1988 Calgary: Heading into the Games, some members of the press forecasted the end of Soviet ice hockey dominance. ‘They’re not the same,’ some wrote. ‘The Soviets are on their way out. As they had done for much of the past three decades, the Soviets cruised to the gold medal. The lone blemish on the U.S.S.R. record was an inconsequential 2-1 loss to the Finns. The U.S. was seventh for the second consecutive Games.

1992 Albertville: The Red Army’s reign over Olympic ice hockey ended in France – sort of. The U.S.S.R. disbanded in 1991 but athletes from the former Soviet Union competed for the Unified Team. Different name, same outcome. The team of ex-Soviets won the gold medal, the last Soviet/Unified/Russian team to do so. In a quarterfinal game between Canada and Germany, the unheralded Germans surprisingly sent the game into sudden death overtime with a late third period goal. No team scored during the 10-minute extra period and the game had to be decided by penalty shots. Canada made its first two shots; Germany made its last two shots. The result was a sudden death shootout. Eric Lindros, now of the Toronto Maple Leafs, shot first for Canada and scored. Peter Draisaitl of Germany was next to shoot. If he scored, the shootout would continue. If he missed, Canada would advance to the semifinals. Draisaitl managed to slide the puck through the legs of Canadian goalie Sean Burke, but Burke managed to slow the puck just enough so that it wobbled and then came to rest on the goal line. According to IIHF rules, a puck must completely cross the goal line to count as a goal. Canada advanced, and went on to win the silver medal. It was the nation’s first Olympic ice hockey medal since 1968.

1994 Lillehammer: Hinted at by media prior to the 1988 Calgary Games, the collapse of the Russian ice hockey dynasty finally took place in Norway. The demise wasn’t so much a result of the Soviet break-up in 1991, as much as it was a by-product of a sports system that could no longer survive Perestroika. Two hundred of Russia’s top players sought employment in other countries, reducing the once-powerful Red Army into a company of loyal athletes. Russia won its first game against Norway, but in its second game, against Finland, the Finns romped to a 5-0 victory. It was the first time a Soviet/Russian/Unified team had ever been shutout in their 70-game Olympic history. In the final, Canada and Sweden were tied after regulation. The teams remained tied during a 10-minute sudden death overtime period. As a result, the gold medal would be decided for the first time by a shoot out. Five players from each time would rush the goalie from center ice and attempt to score. Back and forth, the two teams traded goals. Eventually, a modified sudden death shoot out was needed, with each team taking a shot until one side led. Peter Forsberg scored on Sweden’s second chance, forcing Canada’s hand. Paul Kariya, the shifty Canadian centerman, skated in on Swedish goalie Tommy Salo and wrested the puck toward the top half of the net. Salo, down on the ice, kicked up his leg and knocked the puck away. With that save, Salo and his Swedish teammates won their nation’s first Olympic ice hockey gold medal.

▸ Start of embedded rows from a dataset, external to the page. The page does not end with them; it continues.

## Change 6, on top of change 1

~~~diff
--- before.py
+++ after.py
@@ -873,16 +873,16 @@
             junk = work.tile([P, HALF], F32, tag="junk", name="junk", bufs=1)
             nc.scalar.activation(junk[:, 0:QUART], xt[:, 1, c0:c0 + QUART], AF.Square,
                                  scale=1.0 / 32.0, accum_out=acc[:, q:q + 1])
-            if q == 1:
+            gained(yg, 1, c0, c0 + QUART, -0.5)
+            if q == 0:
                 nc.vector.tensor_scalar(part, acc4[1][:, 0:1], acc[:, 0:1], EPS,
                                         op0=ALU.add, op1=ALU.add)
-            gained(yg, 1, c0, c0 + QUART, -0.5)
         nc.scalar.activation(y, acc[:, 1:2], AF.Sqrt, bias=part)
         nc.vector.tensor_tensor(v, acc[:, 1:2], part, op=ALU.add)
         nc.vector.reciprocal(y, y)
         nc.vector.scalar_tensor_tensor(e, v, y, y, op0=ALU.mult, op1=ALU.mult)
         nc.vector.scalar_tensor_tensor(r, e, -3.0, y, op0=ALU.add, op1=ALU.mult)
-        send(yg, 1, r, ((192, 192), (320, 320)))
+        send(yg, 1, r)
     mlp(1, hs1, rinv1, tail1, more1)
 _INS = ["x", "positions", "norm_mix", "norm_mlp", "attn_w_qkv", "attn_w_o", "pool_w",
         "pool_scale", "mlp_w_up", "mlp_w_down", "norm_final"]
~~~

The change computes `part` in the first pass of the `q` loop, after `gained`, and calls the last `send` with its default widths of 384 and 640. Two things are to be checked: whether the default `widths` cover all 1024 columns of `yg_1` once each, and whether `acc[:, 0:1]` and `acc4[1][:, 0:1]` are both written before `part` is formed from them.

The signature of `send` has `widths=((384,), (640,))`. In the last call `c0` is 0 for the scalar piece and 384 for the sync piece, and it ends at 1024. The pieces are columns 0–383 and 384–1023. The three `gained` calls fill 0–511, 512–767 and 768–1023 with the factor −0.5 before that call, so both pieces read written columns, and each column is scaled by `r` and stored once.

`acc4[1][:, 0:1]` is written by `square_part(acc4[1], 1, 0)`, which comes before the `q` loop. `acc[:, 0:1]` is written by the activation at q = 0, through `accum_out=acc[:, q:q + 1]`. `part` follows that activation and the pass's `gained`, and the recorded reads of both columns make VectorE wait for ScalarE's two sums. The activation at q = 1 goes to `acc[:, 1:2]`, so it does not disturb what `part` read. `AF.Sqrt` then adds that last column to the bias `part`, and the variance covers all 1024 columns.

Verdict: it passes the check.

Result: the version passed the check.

1998 Nagano: In Japan, women’s hockey made its Games debut and men’s hockey saw the inclusion of large amounts of NHL players for the first time in Olympic history. The Czech Republic, which received fine offensive play from Jaromir Jagr and stellar goaltending from Dominik Hasek, defeated Russia, 1-0, in the men’s gold medal game – it was the Czech’s first Olympic hockey gold. (The nation was so overjoyed that the Czech National Theater commissioned an opera called, “Nagano, the Birth of A Legend,” opened on April 8, 2004. Traditionally, Czech operas have librettos based on the nation’s historical moments, but this was the first one about a sports event.) The most exciting action may have come during the Czechs’ 2-1 shootout victory against Canada in the semifinal. Hasek stopped all five of Canada’s shooters, including a spectacular sprawling save on then Philadelphia Flyers center Eric Lindros. Notably, Wayne Gretzky did not participate in the shoot out. America finished in a four-way tie for fifth place while Canada was beaten in the bronze medal game by Finland. The Canadians failed to win a medal for the first time since 1988, and the U.S. was shut out of the medals for the fifth consecutive Games. The Americans’ dismal performance inside Big Hat arena was compounded by their loutish behavior in the Olympic Village. After being eliminated by the Czechs, several American players reportedly returned to their rooms late in the evening and vandalized furniture and fire extinguishers, and caused approximately $3000 in damage.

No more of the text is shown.